Everyone is excited about autonomous AI agents. So are we — we build them. And that is precisely why we refuse to deploy some of them.

An autonomous AI agent is a system that observes, decides, and acts without human validation at each step. That is exactly what makes it powerful. And exactly what makes it a problem in the sectors we work with: law firms, finance, industrial companies under sensitive contracts. In these environments, a mistake doesn't cost time. It costs a client, a lawsuit, sometimes more.

The technical fact you cannot work around

No language model guarantees the absence of hallucinations. None.

The best models of 2026 are wrong less often than before, but they are still wrong — with total confidence, on verifiable facts. This is not a bug awaiting a patch: it is a property of the current technology. Models predict plausible text; plausibility is not truth.

As long as this property exists, giving an agent the ability to act alone in a context where the error is irreversible is a risk-management decision, not a technical one.
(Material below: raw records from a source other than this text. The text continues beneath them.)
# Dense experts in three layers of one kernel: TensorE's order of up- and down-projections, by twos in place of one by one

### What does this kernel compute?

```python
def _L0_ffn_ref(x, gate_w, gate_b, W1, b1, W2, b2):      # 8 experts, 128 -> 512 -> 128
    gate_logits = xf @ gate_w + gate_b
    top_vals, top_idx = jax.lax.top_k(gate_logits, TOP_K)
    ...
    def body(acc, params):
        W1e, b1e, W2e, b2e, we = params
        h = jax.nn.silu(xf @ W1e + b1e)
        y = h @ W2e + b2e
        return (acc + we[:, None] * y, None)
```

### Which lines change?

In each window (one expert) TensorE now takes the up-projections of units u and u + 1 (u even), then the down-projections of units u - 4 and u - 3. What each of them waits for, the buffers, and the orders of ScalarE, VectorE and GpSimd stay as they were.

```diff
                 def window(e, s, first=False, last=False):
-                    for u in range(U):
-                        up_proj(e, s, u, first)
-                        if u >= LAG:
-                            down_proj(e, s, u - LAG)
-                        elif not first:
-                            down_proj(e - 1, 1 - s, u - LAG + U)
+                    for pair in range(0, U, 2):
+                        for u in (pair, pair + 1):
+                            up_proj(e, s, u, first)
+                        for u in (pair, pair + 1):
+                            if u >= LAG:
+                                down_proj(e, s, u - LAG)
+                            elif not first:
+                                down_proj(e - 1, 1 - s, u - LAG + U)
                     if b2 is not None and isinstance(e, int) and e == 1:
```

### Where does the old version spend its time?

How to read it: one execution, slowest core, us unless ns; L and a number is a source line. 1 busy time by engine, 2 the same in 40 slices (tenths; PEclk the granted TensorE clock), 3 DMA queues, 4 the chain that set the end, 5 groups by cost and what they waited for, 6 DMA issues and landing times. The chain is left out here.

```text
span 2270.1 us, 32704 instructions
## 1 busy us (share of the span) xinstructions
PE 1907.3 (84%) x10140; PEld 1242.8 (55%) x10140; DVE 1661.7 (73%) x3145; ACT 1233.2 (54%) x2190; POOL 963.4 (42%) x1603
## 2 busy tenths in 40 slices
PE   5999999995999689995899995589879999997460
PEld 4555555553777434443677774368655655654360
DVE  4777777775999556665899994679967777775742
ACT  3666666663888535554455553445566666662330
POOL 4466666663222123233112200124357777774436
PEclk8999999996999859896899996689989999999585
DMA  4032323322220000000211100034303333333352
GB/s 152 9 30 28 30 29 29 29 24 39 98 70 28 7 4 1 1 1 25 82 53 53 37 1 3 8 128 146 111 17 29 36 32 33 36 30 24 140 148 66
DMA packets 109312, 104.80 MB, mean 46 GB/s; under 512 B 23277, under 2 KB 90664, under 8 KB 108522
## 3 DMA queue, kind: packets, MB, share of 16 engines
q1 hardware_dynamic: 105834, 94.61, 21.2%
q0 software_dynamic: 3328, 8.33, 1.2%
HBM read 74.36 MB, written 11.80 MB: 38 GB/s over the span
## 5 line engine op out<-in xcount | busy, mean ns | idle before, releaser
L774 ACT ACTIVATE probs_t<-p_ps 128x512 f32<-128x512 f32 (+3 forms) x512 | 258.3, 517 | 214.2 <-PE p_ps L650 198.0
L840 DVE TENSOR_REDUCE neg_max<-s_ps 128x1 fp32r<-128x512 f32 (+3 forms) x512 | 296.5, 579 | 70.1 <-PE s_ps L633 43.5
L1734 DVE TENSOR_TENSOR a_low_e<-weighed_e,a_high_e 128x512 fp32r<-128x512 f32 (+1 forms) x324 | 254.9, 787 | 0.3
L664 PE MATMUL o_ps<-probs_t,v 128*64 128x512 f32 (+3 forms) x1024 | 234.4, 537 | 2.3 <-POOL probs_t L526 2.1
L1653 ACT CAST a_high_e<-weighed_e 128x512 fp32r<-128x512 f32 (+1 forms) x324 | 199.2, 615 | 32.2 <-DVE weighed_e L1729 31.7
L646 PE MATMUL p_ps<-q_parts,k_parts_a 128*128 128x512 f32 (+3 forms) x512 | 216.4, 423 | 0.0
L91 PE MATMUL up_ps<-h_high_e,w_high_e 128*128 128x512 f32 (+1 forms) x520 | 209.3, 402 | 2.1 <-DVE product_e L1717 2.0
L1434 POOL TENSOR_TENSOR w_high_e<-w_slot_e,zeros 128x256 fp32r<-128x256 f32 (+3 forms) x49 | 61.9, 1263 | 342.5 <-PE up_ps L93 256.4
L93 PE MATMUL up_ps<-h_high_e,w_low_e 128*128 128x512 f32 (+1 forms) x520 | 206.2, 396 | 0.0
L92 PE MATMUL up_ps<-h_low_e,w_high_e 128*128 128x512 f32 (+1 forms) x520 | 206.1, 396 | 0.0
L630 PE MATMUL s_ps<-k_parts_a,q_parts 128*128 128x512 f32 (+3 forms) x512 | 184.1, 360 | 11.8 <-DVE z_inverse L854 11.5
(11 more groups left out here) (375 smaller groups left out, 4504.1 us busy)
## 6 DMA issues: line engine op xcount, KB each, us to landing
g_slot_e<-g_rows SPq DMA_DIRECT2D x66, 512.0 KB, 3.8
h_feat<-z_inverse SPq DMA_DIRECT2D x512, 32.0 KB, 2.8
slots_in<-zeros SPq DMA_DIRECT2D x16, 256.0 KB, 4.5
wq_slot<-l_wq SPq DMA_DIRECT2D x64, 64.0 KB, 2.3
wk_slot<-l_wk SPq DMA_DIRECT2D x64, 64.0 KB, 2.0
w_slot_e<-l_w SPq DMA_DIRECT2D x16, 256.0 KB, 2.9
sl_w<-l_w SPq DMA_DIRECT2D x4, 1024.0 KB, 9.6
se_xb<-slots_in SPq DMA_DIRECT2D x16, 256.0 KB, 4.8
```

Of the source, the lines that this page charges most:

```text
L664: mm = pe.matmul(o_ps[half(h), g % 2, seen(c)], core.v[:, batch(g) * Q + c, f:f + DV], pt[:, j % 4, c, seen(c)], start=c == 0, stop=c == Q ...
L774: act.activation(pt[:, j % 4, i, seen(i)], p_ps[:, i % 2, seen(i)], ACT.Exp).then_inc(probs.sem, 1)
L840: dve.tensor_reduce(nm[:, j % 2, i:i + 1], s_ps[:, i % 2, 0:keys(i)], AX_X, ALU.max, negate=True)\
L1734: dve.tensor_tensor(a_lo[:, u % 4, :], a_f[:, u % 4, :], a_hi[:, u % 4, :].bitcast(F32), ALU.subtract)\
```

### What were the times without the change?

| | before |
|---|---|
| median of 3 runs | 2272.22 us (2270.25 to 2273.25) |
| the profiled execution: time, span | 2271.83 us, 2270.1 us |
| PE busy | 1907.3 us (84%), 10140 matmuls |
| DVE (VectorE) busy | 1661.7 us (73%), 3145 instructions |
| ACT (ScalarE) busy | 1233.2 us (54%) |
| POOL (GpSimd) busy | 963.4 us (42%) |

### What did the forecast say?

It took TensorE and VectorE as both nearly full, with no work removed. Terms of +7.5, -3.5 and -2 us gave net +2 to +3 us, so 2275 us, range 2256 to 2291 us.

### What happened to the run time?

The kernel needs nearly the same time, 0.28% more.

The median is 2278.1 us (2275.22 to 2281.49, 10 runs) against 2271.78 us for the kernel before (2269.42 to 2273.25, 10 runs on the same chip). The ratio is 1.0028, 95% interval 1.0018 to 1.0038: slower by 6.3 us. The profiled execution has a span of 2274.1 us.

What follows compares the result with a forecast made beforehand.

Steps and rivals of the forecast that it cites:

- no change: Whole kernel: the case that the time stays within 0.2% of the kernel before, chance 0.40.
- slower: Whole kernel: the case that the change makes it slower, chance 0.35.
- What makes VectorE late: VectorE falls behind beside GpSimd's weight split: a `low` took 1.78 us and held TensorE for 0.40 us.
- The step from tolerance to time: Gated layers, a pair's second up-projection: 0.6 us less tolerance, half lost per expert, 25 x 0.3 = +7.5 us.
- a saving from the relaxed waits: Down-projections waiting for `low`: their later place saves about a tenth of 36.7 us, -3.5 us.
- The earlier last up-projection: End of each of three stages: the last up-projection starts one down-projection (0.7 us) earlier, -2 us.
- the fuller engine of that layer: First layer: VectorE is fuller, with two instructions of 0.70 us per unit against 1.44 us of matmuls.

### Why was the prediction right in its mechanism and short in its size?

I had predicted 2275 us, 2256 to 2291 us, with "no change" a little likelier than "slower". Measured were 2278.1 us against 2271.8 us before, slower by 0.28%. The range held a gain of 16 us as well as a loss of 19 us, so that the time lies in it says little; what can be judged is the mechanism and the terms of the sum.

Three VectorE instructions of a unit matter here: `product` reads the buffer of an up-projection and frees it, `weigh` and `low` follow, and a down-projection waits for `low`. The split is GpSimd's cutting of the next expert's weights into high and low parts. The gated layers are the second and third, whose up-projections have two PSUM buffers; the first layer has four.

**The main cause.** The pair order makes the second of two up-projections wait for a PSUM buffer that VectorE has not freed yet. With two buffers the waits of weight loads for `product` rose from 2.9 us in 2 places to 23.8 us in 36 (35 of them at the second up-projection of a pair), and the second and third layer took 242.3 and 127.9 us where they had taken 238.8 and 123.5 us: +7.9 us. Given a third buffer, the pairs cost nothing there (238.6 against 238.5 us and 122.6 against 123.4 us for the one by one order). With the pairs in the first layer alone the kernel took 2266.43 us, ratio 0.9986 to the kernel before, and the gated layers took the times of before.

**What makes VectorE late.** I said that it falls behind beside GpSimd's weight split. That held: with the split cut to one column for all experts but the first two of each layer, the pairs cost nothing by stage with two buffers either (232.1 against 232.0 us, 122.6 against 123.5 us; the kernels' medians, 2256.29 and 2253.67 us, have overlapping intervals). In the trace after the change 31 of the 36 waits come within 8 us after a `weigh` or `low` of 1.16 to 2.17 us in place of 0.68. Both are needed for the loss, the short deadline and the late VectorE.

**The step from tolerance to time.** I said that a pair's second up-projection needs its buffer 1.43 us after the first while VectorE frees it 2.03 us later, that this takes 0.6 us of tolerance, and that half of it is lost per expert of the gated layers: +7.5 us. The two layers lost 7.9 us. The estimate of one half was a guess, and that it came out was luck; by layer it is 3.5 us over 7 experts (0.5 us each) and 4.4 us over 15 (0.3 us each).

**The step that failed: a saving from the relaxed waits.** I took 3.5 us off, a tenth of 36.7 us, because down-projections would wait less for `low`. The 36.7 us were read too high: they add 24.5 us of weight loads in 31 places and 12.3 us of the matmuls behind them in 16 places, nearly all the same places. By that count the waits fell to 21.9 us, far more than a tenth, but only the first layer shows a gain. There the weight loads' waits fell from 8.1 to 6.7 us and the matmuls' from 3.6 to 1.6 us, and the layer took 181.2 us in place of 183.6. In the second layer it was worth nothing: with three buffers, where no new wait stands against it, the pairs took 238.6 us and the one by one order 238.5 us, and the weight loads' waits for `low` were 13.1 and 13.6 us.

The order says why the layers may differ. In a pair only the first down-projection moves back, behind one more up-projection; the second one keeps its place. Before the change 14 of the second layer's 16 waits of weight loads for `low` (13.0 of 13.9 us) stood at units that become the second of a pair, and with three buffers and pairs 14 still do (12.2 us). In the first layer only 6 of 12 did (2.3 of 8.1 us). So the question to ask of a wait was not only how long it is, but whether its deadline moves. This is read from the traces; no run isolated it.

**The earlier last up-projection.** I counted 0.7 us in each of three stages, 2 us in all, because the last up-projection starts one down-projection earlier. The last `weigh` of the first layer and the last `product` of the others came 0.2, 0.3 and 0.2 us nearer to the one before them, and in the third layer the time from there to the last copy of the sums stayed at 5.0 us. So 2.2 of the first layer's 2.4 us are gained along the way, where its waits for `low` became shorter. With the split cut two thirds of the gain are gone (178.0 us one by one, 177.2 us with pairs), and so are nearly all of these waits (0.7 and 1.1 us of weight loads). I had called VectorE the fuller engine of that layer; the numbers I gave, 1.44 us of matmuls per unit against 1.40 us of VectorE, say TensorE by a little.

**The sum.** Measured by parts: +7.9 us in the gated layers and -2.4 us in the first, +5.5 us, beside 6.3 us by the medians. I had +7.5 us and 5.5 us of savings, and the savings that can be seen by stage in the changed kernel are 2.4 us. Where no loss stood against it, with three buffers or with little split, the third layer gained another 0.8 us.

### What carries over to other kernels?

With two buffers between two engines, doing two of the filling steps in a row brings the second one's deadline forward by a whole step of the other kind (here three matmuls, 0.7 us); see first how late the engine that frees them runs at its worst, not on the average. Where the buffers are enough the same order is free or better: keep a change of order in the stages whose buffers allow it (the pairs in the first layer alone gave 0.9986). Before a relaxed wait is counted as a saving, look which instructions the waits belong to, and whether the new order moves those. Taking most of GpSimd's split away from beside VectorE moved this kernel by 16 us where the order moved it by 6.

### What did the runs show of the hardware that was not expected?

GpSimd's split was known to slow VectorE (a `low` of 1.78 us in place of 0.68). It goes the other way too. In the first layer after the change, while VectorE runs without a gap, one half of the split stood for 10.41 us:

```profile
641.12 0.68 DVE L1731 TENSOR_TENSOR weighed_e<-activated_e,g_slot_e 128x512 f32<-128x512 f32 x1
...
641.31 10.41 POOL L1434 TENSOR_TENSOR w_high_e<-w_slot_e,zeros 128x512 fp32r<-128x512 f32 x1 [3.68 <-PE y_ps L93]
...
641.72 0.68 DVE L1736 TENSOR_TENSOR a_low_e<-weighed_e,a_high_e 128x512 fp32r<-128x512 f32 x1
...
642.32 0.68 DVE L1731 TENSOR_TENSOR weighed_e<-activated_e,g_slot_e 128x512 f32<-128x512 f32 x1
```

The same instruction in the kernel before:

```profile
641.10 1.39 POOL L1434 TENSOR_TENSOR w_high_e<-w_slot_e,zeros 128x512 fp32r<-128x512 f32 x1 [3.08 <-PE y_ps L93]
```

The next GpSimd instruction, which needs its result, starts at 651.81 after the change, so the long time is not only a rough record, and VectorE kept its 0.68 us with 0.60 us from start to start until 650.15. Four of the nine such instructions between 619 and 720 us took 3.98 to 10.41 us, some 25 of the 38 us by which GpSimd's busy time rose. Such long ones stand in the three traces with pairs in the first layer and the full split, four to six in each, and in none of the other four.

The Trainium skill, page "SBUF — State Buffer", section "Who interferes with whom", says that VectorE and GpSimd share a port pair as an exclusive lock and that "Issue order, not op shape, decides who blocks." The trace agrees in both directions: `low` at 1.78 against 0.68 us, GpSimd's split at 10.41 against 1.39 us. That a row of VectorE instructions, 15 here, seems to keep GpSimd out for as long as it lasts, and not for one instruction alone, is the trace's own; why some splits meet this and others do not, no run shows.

The right question: "on which decision do we remove the human?"

The question we get asked is almost always "can we have AI agents?". That's not the right one. The right question is: "on which precise decision are you willing to remove a human from the loop?"

The criterion that works in practice has two dimensions:

  1. Reversibility. Can the action be undone without damage? Sorting emails, yes. Sending a legal document to a client, no.
  2. Exposure. Does the action leave the company's perimeter? An internal summary reviewed before use exposes little. A message sent to a third party commits you.

Cross the two, and the map draws itself:

Reversible action Irreversible action
Internal Automate without hesitation (sorting, drafts, summaries) Automate with logging (filing, archiving)
Outbound Automate with after-the-fact review Mandatory human validation (client sends, transactions, contractual commitments)

The bottom-right cell is the one that matters. Drafting a client email: the agent. Sending it: a human. Preparing an accounting entry: the agent. Approving it: a human. Analyzing a shareholders' agreement: the agent. Delivering the conclusion to the client: a human.

Why "semi-autonomous" is not a watered-down compromise

The classic objection: "if a human validates everything, we lose the productivity gain." That's wrong, for a structural reason.

In most business processes, 90% of the time is in preparation — searching, reading, cross-checking, drafting — and 10% in the decision to send. A semi-autonomous agent absorbs the 90% and leaves the 10% to the human. The productivity gain is almost entire; the residual risk is almost zero.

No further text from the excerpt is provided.